The offers – along with donations of, as of last night, more than A$164,000 (£90,780) – were made by well-wishers following publicity about the plight of six-month-old Gammy, who was spurned by his biological parents after Pattharamon Janbua, 21, gave birth to twins. The couple, who have not been named, took Gammy's healthy twin sister back to Australia.
Their actions have sparked revulsion around the world, and prompted Thai authorities to crack down on the previously unregulated surrogacy industry. With commercial surrogacy banned at home, hundreds of Australian couples travel to Thailand each year to arrange surrogate births through local clinics and agents.

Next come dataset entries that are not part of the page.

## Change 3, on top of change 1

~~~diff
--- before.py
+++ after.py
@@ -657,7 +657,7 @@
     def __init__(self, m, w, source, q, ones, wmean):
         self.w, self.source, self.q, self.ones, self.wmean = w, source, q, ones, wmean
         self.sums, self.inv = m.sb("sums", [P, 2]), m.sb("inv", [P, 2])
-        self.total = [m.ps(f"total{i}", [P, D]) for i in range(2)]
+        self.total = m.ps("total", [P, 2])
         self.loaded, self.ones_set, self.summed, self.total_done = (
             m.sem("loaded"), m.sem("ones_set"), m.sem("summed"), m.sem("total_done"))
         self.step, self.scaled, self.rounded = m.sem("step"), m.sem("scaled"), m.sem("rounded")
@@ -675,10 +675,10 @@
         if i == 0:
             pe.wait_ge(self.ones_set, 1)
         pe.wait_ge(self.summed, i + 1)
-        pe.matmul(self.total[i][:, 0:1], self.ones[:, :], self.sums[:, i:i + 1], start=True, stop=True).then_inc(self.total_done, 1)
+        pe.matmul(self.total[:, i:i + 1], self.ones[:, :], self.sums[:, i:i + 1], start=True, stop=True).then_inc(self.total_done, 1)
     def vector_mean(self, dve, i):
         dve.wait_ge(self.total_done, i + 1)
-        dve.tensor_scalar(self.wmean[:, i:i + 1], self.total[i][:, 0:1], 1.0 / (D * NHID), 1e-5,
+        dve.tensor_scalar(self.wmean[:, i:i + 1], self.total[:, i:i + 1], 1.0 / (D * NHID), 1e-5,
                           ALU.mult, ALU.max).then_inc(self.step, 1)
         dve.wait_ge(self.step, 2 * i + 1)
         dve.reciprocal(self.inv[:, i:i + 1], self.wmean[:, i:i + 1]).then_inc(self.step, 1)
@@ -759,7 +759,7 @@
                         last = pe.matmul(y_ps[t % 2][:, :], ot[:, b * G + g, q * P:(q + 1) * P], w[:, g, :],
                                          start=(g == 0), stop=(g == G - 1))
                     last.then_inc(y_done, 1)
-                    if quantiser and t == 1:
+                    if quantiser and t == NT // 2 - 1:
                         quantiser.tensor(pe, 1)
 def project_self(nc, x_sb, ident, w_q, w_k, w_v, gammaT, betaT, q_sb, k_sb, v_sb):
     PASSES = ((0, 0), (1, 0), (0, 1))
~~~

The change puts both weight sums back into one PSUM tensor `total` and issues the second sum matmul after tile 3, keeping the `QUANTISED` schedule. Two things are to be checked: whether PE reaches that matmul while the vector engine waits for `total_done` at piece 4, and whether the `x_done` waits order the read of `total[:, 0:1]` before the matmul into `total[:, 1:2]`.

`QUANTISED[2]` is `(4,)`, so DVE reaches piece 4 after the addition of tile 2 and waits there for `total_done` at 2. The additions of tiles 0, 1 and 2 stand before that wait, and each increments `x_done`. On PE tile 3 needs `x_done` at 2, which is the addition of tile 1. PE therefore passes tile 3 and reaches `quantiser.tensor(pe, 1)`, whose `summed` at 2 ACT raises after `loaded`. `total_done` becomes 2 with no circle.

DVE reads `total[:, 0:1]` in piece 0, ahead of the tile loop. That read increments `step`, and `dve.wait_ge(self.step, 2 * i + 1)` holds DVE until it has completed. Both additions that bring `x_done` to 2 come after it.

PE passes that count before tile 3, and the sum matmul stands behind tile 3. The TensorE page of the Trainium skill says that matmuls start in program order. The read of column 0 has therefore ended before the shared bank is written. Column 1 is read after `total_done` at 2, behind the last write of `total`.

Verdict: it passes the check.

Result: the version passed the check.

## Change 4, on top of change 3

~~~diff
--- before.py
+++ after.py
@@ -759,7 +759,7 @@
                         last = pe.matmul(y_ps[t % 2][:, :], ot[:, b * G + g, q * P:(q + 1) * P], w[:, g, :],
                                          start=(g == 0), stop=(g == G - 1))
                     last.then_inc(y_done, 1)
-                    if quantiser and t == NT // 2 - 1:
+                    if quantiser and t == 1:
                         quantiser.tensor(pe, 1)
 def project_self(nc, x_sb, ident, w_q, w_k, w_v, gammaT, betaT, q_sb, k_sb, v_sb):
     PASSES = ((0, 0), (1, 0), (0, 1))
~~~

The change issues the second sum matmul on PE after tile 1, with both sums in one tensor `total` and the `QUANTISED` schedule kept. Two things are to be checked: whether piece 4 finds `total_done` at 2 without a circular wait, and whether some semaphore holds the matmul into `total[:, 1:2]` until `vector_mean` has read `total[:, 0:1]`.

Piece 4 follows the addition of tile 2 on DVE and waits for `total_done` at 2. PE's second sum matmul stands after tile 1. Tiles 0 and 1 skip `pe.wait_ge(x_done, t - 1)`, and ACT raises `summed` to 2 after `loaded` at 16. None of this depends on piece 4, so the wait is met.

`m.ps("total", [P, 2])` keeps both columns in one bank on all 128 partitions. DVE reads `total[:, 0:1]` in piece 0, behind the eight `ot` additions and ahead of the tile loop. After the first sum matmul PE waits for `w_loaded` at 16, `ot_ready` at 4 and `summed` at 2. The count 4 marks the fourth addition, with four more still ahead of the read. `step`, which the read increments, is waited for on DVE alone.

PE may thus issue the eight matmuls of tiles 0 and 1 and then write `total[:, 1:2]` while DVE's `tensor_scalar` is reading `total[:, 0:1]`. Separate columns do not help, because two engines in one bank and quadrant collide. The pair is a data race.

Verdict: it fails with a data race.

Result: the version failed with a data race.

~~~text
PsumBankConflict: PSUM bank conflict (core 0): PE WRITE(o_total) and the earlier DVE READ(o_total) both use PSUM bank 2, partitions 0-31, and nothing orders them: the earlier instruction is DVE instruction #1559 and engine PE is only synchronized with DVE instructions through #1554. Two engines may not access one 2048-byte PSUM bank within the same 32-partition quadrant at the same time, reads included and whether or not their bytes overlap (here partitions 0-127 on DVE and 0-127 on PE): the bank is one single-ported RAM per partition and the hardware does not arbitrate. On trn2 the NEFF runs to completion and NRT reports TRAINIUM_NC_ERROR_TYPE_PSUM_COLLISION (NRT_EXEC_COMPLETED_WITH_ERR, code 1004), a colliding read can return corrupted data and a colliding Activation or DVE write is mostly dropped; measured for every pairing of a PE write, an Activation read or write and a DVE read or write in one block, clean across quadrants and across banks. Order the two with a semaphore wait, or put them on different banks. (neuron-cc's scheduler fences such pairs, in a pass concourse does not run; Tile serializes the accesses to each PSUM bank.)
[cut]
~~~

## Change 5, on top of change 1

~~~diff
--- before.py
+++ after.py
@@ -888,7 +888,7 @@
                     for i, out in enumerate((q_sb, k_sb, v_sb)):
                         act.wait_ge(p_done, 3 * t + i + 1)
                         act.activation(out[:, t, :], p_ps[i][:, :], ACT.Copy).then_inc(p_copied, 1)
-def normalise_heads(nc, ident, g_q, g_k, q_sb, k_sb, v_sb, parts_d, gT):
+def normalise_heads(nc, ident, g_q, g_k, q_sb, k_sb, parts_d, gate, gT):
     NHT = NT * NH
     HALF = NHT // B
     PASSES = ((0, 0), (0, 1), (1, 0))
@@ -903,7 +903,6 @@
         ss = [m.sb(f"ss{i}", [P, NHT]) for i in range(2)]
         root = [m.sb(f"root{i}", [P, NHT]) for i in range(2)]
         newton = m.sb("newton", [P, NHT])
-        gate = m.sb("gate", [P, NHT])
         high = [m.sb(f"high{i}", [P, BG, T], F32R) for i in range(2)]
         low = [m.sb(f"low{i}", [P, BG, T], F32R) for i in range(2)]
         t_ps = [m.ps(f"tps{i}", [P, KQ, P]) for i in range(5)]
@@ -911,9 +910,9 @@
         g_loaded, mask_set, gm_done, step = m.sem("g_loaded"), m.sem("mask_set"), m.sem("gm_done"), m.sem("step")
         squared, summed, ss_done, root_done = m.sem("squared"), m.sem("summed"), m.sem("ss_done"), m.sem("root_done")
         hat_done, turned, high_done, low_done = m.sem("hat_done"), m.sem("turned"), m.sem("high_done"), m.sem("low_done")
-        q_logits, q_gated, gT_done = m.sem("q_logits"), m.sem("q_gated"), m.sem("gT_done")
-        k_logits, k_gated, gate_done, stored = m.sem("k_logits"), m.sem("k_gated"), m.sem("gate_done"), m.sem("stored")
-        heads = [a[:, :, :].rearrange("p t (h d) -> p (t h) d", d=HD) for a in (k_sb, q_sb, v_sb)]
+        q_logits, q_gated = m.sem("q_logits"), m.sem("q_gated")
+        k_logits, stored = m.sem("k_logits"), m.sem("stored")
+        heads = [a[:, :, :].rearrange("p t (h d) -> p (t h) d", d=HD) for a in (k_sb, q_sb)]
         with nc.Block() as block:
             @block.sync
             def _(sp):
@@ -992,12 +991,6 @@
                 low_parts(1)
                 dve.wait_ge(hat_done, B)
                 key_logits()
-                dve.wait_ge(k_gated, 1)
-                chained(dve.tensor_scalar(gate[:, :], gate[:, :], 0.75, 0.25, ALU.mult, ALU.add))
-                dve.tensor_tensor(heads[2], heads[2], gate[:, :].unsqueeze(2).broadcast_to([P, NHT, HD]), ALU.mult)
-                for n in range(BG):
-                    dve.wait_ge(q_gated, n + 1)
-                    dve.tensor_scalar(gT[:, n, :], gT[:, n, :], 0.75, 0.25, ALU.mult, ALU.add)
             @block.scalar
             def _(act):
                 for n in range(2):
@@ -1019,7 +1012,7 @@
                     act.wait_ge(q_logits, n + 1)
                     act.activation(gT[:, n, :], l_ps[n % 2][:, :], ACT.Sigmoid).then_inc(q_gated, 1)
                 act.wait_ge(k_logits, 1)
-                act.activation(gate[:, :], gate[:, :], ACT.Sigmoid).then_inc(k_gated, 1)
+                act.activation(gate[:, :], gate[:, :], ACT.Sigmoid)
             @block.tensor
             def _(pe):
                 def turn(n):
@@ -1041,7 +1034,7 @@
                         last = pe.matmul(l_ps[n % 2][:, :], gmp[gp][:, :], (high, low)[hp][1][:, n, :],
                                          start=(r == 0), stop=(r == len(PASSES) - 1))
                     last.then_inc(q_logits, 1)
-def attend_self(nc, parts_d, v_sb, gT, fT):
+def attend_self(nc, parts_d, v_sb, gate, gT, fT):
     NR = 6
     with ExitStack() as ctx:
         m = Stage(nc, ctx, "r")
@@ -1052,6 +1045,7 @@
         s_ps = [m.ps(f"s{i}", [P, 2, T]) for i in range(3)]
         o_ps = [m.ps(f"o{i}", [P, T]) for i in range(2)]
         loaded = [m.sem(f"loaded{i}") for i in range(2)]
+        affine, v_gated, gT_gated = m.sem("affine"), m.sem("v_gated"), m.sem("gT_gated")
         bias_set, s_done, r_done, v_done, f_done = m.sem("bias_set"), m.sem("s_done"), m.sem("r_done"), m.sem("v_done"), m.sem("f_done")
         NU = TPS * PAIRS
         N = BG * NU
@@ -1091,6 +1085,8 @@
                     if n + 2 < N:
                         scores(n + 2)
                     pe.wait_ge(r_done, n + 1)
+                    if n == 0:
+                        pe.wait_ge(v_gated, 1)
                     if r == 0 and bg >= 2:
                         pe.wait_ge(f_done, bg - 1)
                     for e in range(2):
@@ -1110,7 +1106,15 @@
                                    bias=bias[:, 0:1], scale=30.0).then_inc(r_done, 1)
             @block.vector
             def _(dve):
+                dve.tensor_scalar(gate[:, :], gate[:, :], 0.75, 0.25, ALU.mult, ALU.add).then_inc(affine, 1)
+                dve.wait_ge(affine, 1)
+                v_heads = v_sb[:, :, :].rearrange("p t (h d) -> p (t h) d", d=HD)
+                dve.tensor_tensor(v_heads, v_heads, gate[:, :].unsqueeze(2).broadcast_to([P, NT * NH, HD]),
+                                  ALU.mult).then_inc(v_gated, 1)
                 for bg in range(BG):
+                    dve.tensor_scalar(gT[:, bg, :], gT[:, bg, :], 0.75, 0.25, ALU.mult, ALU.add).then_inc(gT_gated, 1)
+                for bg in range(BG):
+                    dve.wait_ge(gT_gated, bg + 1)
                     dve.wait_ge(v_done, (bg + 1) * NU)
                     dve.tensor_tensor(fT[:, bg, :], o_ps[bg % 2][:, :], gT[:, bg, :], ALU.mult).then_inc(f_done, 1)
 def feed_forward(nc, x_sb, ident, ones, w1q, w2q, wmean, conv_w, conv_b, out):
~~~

Ms Janbua said that, after her experience, she would advise no Thai woman to "get into this business". She told Australia's Fairfax Media that her family was struggling to pay off debts last year when she was approached by an agent and offered the equivalent of £6,477 to carry a baby for the couple, who are believed to live in Western Australia.
Three months later, after a doctor implanted the Australian woman's fertilised egg into her uterus, she discovered she was expecting twins. The agent promised her an additional £926 for the second baby. But four months into the pregnancy, routine checks established that one of the twins had Down's syndrome.
On learning this, the parents – through the agent – urged her to have an abortion. "But I didn't agree, because I am afraid of sin," she told Fairfax, referring to her Buddhist beliefs. Then, when the twins were born, the agent took the girl, leaving the boy with her. She never met the parents.
The case has come to light at a time when Gammy is seriously ill in hospital, with a lung infection and a congenital heart condition that requires surgery. Ms Janbua – who has two children of her own, aged six and three, said she was overwhelmed by the donations that have flooded in for Gammy's medical bills and care.
"I'll share some of the money to help other babies who have Down's syndrome and orphan children," she said. Explaining her decision to bring up the baby, she said: "I'll take care of Gammy on my own. I'll not give my baby to anybody … I don't wish him to be the smart boy or intelligent person … I just want to see him as a good man. Whatever he wants to be, I will always support him, my boy."
Ms Janbua, who lives in a poor village 56 miles south of Bangkok, also said she forgave Gammy's parents. "I wish they will love my baby … I forgive them for everything … I don't really think too much about the Australian couple. I can't blame them. I don't feel upset or angry about them any more. They might have their own problems, too."
On the fundraising site, though, people expressed horror at the couple's actions, with one man, Towe-Karin Iversen Saleh, writing that "I'm sitting here in Norway … and cannot believe what I read. What kind of people do such an act[?]" Another, Erica Choi, wrote: "Gammy is such a beautiful baby! Shame on his biological parents!"
An Australian charity, Hands Across the Water, has stepped in and was yesterday preparing to have Gammy transferred to a private hospital in Bangkok. The charity will also keep the donated funds in trust.
With commercial surrogacy now illegal in Thailand, many Australian couples have been left in limbo, desperately trying to find out whether they will be able to take home babies currently being carried by Thai surrogates.